Up to and including the line that contains "The change touches", repeat each line of the data exactly, starting from the first.

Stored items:
*** Block opens ***
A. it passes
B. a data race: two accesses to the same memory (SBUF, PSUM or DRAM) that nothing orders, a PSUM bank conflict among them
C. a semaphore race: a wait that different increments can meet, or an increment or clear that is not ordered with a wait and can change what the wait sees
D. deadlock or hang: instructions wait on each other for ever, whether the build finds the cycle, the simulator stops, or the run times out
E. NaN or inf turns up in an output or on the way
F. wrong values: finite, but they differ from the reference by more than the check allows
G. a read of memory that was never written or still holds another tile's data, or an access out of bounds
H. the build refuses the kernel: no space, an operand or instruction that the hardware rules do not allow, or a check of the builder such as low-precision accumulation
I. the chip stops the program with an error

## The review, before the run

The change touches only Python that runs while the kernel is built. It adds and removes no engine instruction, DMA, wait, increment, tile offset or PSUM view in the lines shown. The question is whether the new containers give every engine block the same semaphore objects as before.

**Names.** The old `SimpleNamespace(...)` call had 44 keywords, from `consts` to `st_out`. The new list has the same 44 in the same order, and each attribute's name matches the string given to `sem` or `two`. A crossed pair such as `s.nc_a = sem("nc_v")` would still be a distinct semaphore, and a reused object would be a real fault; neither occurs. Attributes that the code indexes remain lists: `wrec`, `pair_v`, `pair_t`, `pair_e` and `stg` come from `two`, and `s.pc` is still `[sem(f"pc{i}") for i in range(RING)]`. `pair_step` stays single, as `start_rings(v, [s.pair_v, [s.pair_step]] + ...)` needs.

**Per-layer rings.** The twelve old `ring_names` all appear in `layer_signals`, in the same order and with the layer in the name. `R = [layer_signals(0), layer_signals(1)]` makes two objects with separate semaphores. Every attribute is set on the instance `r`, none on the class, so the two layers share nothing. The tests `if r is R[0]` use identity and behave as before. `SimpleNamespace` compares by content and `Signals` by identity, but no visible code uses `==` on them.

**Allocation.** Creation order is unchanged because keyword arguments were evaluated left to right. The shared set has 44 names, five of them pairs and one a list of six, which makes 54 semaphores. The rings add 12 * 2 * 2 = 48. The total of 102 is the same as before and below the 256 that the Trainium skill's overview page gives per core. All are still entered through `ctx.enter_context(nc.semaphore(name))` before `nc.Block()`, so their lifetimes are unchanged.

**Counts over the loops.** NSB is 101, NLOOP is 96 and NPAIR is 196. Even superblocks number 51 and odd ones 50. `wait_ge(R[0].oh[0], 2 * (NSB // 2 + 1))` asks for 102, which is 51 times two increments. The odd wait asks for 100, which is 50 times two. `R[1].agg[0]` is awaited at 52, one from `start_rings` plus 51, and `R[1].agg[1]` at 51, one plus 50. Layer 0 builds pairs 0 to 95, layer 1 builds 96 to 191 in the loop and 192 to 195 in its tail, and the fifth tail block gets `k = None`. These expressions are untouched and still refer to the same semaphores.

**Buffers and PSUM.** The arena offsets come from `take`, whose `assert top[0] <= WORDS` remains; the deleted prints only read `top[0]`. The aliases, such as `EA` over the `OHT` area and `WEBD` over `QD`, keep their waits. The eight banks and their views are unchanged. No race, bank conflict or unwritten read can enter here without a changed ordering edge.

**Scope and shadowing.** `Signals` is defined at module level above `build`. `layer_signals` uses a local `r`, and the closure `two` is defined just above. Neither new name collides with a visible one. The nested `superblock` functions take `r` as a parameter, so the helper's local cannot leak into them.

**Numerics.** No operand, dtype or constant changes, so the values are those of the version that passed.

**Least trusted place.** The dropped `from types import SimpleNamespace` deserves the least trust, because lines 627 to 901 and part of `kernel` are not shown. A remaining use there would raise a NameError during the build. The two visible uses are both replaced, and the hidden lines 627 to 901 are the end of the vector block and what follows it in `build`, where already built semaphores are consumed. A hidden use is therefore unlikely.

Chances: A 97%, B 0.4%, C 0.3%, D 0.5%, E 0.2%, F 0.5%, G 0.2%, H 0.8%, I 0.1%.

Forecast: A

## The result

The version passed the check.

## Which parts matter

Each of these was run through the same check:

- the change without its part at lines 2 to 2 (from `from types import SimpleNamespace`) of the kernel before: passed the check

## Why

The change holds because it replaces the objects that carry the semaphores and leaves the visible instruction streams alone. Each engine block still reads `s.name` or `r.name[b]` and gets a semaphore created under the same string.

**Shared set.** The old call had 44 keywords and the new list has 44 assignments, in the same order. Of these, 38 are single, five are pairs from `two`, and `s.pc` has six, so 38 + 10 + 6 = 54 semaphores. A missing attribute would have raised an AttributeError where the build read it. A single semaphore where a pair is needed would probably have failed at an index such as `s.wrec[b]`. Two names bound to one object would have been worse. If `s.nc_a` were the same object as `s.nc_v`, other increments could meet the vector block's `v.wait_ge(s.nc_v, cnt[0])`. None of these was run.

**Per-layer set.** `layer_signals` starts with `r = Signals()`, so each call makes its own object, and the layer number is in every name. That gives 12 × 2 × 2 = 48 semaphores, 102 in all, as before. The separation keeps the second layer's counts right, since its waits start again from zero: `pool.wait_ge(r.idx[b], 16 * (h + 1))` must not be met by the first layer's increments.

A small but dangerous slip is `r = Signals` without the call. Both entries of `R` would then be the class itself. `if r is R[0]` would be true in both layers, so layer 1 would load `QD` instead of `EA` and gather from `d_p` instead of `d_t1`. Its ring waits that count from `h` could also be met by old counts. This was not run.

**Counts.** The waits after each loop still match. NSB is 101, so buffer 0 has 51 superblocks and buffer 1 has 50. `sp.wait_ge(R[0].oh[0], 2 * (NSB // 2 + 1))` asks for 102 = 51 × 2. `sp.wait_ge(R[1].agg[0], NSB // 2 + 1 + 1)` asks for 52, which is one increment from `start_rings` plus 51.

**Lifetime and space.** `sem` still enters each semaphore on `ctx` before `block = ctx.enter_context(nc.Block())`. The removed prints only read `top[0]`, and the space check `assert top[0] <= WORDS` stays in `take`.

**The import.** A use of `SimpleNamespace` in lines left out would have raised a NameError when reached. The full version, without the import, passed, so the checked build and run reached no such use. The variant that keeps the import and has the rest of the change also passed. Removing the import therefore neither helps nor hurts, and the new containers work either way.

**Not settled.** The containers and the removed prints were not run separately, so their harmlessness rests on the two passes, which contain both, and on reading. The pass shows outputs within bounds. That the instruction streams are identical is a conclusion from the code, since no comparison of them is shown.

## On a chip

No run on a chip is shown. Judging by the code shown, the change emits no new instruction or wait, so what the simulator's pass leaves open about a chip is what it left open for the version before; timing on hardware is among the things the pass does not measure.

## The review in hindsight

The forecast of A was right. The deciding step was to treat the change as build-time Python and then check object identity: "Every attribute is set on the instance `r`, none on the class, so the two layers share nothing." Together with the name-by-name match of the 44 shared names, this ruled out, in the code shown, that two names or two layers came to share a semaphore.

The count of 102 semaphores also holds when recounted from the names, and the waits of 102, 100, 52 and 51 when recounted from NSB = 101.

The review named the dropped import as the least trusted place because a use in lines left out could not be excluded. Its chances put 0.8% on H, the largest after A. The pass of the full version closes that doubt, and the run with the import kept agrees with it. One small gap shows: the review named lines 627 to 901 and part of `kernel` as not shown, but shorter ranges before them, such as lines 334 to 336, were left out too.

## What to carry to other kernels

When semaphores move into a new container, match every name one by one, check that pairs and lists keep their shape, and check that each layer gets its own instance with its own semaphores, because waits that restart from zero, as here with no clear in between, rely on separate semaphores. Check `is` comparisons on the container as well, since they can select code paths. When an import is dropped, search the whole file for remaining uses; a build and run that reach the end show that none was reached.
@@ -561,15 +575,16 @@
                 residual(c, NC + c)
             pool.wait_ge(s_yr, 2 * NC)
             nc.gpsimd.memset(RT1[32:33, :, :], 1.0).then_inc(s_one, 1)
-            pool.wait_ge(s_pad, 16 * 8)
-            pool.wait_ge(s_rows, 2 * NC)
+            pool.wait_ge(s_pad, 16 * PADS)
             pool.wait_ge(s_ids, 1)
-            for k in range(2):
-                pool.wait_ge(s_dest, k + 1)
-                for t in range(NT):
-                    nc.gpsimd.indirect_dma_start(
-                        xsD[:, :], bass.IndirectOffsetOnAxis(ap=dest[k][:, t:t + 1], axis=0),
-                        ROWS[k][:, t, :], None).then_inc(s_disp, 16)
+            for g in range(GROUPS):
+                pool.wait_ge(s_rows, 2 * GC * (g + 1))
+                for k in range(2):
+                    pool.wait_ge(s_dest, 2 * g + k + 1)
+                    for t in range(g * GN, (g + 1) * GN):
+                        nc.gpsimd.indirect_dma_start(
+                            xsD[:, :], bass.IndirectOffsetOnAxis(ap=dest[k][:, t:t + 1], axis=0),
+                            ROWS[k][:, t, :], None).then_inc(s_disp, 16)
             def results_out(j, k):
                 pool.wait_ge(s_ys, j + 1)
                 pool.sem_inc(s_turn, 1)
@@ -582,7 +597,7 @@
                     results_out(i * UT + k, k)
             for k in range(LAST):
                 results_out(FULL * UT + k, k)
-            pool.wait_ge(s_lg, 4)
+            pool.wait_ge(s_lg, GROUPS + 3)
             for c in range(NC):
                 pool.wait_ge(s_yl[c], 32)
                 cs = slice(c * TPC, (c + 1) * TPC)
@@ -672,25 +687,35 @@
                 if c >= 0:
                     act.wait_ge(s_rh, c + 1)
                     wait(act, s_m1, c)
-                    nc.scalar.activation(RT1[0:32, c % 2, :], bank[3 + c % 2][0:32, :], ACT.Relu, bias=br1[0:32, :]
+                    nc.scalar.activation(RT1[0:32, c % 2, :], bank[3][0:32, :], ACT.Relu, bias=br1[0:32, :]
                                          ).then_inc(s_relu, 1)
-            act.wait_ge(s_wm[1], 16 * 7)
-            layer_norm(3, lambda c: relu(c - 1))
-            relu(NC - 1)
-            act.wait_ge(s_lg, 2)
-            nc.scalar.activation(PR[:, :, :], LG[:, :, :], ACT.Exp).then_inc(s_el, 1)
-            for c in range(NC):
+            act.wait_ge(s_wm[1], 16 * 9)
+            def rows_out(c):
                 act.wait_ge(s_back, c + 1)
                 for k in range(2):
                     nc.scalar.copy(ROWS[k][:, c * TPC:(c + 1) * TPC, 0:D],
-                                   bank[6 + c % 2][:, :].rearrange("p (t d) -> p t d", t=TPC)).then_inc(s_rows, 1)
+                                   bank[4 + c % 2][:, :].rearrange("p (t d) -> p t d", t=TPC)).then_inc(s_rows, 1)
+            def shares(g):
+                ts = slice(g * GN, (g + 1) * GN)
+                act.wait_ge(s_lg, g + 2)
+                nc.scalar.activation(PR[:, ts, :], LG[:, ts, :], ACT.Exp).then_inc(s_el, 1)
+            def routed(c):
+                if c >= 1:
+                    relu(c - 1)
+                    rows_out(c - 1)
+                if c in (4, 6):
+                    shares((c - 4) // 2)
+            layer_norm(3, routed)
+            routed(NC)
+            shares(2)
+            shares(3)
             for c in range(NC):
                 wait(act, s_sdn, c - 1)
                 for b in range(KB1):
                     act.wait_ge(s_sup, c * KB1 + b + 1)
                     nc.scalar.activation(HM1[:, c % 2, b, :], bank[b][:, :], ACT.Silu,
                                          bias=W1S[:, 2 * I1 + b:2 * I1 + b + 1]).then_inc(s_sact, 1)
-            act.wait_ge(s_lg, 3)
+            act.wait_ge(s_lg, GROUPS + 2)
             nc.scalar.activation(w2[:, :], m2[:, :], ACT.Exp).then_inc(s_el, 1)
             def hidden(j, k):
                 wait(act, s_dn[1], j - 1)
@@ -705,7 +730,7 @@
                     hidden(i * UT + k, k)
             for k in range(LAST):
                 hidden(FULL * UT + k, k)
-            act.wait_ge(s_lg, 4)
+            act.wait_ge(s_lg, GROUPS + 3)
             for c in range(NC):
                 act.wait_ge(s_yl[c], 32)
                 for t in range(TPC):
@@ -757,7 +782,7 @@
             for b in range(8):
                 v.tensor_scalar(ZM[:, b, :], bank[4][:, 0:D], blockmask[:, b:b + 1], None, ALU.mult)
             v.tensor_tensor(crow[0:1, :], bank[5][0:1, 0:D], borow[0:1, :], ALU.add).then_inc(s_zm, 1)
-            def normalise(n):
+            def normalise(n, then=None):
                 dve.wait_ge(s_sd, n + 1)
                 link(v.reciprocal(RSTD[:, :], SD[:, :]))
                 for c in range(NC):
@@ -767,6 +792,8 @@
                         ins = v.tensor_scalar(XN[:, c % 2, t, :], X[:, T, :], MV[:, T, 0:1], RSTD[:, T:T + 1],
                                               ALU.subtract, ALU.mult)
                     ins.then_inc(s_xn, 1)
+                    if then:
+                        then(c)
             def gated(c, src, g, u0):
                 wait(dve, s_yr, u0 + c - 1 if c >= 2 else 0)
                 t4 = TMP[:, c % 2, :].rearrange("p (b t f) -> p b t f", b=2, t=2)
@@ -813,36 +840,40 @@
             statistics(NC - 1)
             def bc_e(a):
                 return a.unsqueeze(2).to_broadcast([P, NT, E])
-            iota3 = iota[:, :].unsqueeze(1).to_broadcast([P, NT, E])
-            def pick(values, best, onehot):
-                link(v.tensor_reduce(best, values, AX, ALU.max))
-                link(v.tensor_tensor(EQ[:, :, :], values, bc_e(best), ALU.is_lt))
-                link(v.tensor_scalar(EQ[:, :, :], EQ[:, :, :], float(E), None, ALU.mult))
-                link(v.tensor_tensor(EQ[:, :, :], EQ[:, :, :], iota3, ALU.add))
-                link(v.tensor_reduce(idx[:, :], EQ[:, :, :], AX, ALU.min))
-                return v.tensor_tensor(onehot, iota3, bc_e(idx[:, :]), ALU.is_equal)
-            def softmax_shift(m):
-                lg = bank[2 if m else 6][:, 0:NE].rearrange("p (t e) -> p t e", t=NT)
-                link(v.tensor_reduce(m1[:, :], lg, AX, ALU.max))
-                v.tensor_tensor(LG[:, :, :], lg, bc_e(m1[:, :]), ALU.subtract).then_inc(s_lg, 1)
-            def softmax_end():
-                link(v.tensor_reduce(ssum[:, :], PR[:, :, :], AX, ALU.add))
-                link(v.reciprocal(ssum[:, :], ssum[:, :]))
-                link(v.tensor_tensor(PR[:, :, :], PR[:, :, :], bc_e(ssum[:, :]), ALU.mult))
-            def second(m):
*** Block closes ***
Expected output:
A. it passes
B. a data race: two accesses to the same memory (SBUF, PSUM or DRAM) that nothing orders, a PSUM bank conflict among them
C. a semaphore race: a wait that different increments can meet, or an increment or clear that is not ordered with a wait and can change what the wait sees
D. deadlock or hang: instructions wait on each other for ever, whether the build finds the cycle, the simulator stops, or the run times out
E. NaN or inf turns up in an output or on the way
F. wrong values: finite, but they differ from the reference by more than the check allows
G. a read of memory that was never written or still holds another tile's data, or an access out of bounds
H. the build refuses the kernel: no space, an operand or instruction that the hardware rules do not allow, or a check of the builder such as low-precision accumulation
I. the chip stops the program with an error

## The review, before the run

The change touches only Python that runs while the kernel is built. It adds and removes no engine instruction, DMA, wait, increment, tile offset or PSUM view in the lines shown. The question is whether the new containers give every engine block the same semaphore objects as before.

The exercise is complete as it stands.